TASK DETAILS:
Every line below from the one containing "- The covered" through the one containing "- The store" must be transcribed exactly. Omit all lines outside that stretch.

Start of GIVEN RECORDS

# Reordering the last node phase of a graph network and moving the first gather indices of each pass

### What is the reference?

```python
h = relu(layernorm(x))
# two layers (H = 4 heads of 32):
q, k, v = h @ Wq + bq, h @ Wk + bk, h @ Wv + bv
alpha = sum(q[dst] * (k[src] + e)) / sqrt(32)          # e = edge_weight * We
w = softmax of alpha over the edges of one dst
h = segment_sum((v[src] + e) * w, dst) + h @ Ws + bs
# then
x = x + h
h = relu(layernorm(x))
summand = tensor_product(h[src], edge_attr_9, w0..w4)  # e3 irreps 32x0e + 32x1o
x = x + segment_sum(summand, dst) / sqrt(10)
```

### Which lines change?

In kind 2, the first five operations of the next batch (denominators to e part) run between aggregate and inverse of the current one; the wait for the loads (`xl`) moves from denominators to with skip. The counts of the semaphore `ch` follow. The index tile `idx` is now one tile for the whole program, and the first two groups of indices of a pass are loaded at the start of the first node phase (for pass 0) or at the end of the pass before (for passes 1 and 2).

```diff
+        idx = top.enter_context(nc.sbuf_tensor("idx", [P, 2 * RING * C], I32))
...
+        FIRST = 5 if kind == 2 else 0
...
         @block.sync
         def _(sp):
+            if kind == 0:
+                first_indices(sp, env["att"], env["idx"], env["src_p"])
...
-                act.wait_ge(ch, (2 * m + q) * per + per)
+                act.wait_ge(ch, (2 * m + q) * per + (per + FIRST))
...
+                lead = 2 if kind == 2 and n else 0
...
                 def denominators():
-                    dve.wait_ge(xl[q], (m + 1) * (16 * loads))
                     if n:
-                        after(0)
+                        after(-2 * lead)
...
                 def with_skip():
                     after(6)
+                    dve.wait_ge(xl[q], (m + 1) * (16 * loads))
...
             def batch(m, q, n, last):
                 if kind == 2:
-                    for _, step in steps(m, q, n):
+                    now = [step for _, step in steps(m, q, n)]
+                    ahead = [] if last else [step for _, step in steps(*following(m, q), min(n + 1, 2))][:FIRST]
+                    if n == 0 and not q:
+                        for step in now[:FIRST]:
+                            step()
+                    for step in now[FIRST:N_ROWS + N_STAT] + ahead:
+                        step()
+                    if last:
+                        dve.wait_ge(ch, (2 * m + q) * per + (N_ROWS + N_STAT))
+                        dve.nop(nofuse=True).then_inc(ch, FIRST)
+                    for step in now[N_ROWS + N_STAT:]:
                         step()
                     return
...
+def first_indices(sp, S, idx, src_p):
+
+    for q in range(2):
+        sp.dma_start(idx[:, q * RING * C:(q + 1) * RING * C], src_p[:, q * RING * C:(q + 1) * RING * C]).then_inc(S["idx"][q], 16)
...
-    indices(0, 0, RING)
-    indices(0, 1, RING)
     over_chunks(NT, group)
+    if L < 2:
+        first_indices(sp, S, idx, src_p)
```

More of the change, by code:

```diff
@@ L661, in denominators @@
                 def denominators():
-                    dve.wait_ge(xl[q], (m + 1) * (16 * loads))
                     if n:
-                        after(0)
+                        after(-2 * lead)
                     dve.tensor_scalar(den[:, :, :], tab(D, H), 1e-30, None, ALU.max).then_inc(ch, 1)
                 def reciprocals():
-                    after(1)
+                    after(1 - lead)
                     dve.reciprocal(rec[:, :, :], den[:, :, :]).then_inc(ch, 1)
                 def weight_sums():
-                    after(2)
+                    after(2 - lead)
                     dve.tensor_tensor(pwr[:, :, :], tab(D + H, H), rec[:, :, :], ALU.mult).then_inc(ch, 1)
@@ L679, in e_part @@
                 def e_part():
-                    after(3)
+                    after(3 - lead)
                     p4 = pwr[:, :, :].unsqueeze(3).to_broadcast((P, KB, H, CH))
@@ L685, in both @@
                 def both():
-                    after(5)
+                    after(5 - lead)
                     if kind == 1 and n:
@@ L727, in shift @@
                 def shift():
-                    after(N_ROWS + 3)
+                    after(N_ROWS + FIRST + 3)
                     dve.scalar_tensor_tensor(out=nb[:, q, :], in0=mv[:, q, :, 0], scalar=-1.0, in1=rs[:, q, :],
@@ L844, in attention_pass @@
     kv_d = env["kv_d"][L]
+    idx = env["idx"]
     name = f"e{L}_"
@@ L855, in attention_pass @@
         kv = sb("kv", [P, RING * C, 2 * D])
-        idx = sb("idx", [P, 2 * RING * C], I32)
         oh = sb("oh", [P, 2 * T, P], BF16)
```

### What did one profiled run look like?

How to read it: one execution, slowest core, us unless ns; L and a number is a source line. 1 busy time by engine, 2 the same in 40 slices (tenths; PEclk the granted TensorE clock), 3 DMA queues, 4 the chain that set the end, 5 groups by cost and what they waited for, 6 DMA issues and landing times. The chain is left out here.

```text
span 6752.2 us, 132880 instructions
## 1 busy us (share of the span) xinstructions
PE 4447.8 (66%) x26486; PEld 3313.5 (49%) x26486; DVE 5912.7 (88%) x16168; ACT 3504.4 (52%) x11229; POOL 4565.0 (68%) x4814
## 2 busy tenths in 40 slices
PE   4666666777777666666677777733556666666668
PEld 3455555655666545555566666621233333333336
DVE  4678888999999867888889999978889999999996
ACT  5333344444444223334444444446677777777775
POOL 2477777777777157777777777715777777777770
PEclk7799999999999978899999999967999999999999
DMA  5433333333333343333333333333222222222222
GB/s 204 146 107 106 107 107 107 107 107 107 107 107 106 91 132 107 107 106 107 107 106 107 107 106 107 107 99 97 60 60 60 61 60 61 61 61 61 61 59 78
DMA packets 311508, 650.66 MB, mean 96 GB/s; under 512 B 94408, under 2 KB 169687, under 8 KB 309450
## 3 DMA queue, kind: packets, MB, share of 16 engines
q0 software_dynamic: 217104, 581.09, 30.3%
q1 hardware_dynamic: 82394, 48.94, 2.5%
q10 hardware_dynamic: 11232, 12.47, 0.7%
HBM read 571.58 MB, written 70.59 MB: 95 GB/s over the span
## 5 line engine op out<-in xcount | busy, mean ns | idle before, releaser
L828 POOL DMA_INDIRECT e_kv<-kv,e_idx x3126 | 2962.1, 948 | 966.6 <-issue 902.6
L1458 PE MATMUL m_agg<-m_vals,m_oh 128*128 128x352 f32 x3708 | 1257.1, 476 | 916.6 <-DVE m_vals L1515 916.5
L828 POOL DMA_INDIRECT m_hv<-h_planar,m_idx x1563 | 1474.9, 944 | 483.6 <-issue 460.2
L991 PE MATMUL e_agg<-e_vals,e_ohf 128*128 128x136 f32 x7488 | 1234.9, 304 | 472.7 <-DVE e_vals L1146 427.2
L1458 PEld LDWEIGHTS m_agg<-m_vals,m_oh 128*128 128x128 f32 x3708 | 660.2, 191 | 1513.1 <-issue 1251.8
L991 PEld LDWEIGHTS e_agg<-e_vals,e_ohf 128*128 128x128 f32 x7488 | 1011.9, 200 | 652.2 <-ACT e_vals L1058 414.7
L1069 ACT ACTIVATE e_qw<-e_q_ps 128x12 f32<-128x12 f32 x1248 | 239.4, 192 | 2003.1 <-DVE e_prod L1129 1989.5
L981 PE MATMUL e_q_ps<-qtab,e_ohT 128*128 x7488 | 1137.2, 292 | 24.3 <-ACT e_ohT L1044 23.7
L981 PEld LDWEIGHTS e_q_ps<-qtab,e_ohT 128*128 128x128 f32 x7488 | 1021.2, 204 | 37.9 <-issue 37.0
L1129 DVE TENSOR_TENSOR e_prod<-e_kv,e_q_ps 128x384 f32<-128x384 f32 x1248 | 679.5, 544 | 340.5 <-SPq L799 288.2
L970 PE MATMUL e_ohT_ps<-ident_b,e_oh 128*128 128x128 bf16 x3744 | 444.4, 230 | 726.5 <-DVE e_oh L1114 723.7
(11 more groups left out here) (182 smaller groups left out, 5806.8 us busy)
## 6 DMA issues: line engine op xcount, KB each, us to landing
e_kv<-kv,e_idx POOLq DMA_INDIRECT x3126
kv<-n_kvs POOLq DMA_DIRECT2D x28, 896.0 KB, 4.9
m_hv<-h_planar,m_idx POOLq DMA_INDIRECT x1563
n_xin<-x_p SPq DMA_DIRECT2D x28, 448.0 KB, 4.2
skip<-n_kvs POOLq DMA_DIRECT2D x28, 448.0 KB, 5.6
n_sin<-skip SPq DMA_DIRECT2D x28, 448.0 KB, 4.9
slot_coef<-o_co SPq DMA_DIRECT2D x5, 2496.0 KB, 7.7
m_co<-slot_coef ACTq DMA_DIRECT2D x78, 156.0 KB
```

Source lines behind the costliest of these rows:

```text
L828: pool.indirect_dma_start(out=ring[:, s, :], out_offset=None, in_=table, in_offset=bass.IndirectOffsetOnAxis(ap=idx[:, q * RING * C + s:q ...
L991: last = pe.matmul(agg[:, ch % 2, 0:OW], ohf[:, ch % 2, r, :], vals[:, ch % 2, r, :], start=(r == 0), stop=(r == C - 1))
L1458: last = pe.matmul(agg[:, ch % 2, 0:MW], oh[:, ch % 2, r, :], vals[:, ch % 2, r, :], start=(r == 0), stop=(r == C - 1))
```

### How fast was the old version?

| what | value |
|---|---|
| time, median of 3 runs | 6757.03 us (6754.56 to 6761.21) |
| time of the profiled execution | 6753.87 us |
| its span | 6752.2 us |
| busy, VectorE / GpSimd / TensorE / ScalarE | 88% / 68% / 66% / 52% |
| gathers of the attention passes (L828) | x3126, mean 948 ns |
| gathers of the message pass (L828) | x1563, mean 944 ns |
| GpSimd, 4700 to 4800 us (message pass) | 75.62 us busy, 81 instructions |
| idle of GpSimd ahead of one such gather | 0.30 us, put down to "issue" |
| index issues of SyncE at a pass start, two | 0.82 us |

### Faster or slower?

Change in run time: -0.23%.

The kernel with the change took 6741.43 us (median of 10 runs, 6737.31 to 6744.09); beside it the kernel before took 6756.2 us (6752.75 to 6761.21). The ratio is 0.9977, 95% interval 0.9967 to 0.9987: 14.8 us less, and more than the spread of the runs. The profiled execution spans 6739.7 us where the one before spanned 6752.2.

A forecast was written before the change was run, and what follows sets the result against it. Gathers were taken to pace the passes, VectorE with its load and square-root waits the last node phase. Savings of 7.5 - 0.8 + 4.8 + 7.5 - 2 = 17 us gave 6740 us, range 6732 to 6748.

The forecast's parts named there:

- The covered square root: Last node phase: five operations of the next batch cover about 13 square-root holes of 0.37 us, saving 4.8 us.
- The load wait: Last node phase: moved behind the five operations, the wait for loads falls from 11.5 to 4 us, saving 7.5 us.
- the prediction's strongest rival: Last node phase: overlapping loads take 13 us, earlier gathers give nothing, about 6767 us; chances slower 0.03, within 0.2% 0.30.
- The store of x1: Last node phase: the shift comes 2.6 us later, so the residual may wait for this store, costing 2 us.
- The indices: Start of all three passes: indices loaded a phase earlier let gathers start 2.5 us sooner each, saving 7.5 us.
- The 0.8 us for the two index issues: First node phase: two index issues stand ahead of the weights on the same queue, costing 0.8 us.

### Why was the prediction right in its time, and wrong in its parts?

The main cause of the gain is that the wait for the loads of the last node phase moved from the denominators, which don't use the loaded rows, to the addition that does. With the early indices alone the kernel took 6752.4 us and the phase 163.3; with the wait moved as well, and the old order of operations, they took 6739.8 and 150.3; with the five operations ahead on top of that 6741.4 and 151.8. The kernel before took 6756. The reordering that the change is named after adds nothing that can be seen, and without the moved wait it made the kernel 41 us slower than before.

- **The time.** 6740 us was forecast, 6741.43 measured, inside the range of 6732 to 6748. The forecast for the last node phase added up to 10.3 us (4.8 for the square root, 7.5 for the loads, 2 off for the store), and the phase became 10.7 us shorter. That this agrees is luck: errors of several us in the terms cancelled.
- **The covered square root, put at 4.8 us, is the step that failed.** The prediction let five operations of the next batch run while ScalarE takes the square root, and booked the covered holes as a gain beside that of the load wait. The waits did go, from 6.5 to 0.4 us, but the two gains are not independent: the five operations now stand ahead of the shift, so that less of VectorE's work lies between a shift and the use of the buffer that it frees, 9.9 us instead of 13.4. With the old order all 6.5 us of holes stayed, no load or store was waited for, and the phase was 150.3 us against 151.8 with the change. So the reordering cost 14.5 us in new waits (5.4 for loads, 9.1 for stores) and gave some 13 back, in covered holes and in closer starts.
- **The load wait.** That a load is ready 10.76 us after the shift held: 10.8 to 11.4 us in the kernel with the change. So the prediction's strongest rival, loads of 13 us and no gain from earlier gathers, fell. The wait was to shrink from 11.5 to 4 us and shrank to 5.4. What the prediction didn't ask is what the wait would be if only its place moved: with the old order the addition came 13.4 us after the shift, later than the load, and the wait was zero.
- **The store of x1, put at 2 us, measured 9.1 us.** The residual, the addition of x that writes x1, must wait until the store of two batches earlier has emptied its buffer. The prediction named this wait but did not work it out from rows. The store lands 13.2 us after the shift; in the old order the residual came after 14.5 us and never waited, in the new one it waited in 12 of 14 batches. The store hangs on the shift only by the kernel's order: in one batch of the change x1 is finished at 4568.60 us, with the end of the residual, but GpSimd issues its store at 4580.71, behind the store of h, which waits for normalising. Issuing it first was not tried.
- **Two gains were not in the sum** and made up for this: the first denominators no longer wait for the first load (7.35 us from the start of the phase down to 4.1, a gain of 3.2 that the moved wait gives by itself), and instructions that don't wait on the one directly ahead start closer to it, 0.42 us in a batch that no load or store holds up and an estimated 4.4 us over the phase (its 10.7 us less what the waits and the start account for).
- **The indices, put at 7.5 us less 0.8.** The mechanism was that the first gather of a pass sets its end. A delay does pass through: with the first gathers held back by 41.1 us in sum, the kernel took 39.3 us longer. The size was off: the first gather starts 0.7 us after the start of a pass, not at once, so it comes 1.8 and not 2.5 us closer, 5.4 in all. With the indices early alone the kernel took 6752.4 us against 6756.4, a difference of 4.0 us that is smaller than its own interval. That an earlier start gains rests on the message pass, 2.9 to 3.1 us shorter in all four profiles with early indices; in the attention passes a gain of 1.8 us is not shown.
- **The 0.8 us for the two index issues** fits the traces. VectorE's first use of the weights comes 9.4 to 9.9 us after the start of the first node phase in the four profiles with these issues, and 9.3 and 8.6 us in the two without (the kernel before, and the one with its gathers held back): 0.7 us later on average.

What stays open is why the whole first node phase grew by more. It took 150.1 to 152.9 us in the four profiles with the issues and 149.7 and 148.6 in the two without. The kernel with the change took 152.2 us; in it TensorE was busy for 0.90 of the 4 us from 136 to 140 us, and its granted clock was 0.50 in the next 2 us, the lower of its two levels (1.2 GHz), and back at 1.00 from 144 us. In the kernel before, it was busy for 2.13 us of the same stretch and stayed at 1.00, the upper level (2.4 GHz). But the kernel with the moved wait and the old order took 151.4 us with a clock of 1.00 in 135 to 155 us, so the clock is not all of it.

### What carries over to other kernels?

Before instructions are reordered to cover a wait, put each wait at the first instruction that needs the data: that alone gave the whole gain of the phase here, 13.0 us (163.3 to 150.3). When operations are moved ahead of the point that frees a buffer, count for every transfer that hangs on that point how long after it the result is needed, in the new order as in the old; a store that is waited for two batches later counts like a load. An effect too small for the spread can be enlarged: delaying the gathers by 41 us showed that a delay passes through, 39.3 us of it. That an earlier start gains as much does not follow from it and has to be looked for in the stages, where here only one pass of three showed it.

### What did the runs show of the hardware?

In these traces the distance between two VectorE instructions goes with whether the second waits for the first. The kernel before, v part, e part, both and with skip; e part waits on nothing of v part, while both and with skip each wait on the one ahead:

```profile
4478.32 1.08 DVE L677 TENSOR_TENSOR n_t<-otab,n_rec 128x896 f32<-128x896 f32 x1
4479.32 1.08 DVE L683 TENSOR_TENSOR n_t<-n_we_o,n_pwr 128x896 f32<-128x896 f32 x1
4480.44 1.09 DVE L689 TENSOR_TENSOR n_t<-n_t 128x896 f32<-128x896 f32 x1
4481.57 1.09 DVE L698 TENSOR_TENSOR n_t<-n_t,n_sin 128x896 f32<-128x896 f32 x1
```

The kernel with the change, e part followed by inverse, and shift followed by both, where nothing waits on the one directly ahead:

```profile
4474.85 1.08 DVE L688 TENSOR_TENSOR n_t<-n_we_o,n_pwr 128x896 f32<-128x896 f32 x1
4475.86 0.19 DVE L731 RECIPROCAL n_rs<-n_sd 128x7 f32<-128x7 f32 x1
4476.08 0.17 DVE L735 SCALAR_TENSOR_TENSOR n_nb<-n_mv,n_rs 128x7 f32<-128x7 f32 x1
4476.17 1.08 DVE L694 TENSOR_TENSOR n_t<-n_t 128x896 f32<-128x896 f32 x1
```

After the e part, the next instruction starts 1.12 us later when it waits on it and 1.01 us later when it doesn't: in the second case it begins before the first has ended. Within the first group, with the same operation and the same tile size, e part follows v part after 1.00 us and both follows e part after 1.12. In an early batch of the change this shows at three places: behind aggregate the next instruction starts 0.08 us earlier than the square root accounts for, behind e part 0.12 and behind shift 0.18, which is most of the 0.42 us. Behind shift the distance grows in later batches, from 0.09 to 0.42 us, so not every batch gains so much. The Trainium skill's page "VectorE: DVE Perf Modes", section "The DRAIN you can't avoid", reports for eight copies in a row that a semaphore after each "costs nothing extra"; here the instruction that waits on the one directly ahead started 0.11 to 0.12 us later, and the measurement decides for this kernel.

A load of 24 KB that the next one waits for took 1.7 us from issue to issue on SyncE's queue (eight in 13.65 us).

End of GIVEN RECORDS
Start of GIVEN RECORDS

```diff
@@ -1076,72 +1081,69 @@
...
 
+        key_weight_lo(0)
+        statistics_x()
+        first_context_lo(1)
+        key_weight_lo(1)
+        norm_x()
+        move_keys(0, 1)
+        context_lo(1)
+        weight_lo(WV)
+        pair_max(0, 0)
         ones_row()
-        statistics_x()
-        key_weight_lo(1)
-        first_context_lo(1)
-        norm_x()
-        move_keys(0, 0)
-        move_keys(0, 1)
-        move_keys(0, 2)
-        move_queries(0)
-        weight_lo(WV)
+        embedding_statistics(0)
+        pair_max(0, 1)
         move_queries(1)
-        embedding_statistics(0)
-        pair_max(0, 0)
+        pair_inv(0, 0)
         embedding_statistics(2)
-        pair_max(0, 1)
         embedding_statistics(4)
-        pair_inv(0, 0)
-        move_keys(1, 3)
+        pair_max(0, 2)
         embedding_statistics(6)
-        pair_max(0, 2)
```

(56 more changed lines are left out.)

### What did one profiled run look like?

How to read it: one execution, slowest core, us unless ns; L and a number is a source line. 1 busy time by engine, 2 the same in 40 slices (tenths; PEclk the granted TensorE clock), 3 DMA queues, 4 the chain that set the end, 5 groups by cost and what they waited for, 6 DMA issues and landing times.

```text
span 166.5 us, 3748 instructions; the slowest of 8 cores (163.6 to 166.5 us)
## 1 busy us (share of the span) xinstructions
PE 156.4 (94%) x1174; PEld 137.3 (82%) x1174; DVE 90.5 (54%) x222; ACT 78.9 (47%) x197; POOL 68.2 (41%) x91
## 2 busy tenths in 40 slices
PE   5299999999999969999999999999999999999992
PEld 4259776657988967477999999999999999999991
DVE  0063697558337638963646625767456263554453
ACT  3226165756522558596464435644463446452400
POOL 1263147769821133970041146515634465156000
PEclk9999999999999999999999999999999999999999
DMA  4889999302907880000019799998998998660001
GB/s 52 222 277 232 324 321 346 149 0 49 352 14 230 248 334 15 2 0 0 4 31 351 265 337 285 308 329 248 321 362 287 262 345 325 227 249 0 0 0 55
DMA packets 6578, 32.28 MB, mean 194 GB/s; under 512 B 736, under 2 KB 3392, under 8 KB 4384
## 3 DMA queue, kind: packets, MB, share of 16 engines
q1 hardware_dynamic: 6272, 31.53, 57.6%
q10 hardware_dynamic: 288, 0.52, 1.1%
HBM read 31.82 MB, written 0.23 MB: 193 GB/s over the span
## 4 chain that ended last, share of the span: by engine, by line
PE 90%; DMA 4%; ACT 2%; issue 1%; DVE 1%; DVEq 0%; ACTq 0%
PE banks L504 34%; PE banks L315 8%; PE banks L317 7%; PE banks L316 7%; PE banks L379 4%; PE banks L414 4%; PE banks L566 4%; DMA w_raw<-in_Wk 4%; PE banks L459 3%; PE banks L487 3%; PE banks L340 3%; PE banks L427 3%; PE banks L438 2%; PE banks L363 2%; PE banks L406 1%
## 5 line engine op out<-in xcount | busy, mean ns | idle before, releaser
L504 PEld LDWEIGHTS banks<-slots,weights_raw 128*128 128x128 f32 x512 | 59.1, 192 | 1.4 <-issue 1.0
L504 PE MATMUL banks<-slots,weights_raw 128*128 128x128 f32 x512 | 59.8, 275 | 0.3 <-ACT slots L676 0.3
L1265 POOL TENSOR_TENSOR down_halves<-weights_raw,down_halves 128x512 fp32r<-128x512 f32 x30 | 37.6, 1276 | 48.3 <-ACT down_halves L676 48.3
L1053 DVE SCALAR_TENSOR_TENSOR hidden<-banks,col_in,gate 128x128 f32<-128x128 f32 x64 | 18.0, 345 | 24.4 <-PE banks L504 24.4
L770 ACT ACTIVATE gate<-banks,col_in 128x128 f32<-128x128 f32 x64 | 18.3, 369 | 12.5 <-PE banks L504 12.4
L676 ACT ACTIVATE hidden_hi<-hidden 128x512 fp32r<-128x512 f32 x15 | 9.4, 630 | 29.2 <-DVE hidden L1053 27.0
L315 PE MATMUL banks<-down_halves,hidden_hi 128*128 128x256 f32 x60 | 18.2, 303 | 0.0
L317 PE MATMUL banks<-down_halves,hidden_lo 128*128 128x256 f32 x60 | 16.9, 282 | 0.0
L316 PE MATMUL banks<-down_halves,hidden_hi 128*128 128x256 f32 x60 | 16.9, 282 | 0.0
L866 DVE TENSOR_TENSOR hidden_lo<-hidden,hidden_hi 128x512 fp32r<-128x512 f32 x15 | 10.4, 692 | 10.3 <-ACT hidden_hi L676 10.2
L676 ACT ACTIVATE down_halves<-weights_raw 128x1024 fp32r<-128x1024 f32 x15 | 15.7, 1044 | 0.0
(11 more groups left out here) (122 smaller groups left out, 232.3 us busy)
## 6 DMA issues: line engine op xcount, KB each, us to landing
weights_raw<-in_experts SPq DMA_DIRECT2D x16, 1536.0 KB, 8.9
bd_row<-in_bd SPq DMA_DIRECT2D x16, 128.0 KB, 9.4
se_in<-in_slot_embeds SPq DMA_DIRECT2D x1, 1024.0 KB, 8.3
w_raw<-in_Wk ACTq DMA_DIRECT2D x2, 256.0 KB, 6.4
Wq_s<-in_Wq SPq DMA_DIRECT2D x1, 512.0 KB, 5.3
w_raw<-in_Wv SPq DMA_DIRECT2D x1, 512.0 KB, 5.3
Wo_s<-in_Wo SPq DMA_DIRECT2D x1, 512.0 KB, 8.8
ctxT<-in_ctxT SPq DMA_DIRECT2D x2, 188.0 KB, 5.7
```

End of GIVEN RECORDS

RESULT OF THIS EXERCISE:
- The covered square root: Last node phase: five operations of the next batch cover about 13 square-root holes of 0.37 us, saving 4.8 us.
- The load wait: Last node phase: moved behind the five operations, the wait for loads falls from 11.5 to 4 us, saving 7.5 us.
- the prediction's strongest rival: Last node phase: overlapping loads take 13 us, earlier gathers give nothing, about 6767 us; chances slower 0.03, within 0.2% 0.30.
- The store of x1: Last node phase: the shift comes 2.6 us later, so the residual may wait for this store, costing 2 us.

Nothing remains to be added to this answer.